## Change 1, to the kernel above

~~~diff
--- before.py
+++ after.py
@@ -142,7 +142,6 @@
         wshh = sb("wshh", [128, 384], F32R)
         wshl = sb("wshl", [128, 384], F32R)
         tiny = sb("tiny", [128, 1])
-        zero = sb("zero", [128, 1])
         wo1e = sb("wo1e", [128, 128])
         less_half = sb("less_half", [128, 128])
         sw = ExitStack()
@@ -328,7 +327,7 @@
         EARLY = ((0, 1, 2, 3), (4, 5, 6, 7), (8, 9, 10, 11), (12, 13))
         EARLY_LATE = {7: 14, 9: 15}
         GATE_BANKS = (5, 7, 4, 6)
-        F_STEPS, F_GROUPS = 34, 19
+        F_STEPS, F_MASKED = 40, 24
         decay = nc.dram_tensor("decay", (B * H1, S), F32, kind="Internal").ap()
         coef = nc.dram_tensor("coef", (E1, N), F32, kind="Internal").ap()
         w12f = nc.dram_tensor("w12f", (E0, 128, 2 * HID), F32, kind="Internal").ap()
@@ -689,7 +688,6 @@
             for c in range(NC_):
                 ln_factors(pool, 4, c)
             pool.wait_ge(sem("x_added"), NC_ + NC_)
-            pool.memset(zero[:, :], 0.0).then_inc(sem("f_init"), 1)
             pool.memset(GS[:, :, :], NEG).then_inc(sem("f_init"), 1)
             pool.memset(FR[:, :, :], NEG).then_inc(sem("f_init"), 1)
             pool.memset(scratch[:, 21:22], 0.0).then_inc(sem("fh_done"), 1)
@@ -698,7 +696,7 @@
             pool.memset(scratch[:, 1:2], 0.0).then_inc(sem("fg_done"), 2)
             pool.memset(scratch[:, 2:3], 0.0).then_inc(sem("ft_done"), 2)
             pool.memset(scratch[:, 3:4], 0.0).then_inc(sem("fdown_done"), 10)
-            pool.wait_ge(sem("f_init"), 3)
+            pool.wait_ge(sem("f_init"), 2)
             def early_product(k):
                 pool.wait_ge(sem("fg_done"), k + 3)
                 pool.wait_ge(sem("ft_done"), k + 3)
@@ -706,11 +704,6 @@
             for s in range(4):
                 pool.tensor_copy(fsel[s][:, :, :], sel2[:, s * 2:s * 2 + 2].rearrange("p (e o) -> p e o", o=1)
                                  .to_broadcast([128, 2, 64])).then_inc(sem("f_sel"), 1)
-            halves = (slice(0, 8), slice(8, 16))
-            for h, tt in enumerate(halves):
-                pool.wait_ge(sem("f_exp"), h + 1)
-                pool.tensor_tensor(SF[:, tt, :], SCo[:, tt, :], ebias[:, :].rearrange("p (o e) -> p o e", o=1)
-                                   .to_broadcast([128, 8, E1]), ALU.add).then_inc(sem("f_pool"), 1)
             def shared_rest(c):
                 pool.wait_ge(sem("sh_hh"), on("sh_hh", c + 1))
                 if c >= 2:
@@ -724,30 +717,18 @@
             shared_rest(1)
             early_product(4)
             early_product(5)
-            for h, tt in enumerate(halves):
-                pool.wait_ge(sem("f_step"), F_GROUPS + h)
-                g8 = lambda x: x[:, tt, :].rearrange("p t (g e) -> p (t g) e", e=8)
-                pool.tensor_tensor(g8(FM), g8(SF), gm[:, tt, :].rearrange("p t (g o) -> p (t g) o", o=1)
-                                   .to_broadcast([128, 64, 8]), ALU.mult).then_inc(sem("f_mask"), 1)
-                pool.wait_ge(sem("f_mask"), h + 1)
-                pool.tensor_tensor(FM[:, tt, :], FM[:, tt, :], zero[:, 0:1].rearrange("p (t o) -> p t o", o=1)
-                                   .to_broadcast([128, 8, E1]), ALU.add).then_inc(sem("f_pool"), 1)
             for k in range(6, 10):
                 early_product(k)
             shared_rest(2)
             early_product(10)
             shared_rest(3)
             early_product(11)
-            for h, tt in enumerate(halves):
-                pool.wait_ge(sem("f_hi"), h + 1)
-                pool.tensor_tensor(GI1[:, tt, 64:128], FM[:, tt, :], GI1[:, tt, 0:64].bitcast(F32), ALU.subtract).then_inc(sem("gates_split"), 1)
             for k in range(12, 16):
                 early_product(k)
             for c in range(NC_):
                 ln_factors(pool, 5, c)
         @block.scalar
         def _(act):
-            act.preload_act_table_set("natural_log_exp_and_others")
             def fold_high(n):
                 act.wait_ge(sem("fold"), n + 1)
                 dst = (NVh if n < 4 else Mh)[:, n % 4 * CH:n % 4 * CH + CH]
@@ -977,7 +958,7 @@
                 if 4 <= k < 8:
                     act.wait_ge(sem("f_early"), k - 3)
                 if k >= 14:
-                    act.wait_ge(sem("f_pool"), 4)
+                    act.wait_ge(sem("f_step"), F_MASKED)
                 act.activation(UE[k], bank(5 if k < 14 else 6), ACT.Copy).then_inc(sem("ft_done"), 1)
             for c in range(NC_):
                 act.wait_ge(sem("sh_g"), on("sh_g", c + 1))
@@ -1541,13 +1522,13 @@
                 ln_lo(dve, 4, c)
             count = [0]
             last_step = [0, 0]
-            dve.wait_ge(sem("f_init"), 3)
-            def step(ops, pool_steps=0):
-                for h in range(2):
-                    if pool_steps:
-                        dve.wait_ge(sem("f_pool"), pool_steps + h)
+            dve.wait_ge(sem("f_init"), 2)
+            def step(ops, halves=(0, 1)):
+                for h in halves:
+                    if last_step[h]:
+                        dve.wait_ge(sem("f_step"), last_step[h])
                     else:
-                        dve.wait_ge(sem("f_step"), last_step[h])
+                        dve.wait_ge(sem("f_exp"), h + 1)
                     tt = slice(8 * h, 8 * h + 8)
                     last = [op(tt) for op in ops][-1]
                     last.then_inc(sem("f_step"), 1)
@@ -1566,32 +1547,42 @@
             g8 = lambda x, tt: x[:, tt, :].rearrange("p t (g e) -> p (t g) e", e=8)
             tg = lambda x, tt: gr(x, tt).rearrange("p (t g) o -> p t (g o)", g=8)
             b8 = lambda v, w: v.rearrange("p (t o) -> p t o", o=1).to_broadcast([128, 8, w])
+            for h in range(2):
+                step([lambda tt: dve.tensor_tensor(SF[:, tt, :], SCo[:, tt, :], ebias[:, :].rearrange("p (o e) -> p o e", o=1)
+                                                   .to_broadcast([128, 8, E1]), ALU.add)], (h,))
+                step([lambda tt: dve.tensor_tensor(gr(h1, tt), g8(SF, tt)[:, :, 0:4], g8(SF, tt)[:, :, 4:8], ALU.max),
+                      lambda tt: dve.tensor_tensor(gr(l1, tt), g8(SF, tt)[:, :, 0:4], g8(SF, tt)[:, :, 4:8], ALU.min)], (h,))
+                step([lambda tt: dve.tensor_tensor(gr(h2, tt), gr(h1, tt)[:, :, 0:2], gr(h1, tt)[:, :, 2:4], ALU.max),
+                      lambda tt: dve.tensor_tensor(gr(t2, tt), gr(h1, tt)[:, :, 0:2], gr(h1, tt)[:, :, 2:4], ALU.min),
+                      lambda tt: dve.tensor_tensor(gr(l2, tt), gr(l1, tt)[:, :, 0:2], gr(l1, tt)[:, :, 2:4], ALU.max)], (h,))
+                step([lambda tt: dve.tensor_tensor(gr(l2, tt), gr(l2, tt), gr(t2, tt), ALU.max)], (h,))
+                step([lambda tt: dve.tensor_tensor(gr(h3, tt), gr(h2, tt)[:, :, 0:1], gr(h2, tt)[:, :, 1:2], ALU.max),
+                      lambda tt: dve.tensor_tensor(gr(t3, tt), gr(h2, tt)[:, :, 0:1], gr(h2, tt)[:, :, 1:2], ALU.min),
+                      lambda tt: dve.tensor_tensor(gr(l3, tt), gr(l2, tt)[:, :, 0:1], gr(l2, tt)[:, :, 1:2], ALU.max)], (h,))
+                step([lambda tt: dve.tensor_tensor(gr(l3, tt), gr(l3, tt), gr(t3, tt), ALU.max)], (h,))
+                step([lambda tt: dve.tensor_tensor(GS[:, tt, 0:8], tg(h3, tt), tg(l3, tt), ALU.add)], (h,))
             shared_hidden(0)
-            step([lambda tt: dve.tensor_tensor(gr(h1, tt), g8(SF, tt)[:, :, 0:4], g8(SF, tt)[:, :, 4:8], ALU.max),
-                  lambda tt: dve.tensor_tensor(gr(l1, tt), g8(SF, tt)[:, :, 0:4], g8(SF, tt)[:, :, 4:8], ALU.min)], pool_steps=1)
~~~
^^^^
## PROBLEM REQUIREMENTS
Using the entries, return every line where the word "kind" can be found.

## SOLUTION FOR THIS EXERCISE
         decay = nc.dram_tensor("decay", (B * H1, S), F32, kind="Internal").ap()
         coef = nc.dram_tensor("coef", (E1, N), F32, kind="Internal").ap()
         w12f = nc.dram_tensor("w12f", (E0, 128, 2 * HID), F32, kind="Internal").ap()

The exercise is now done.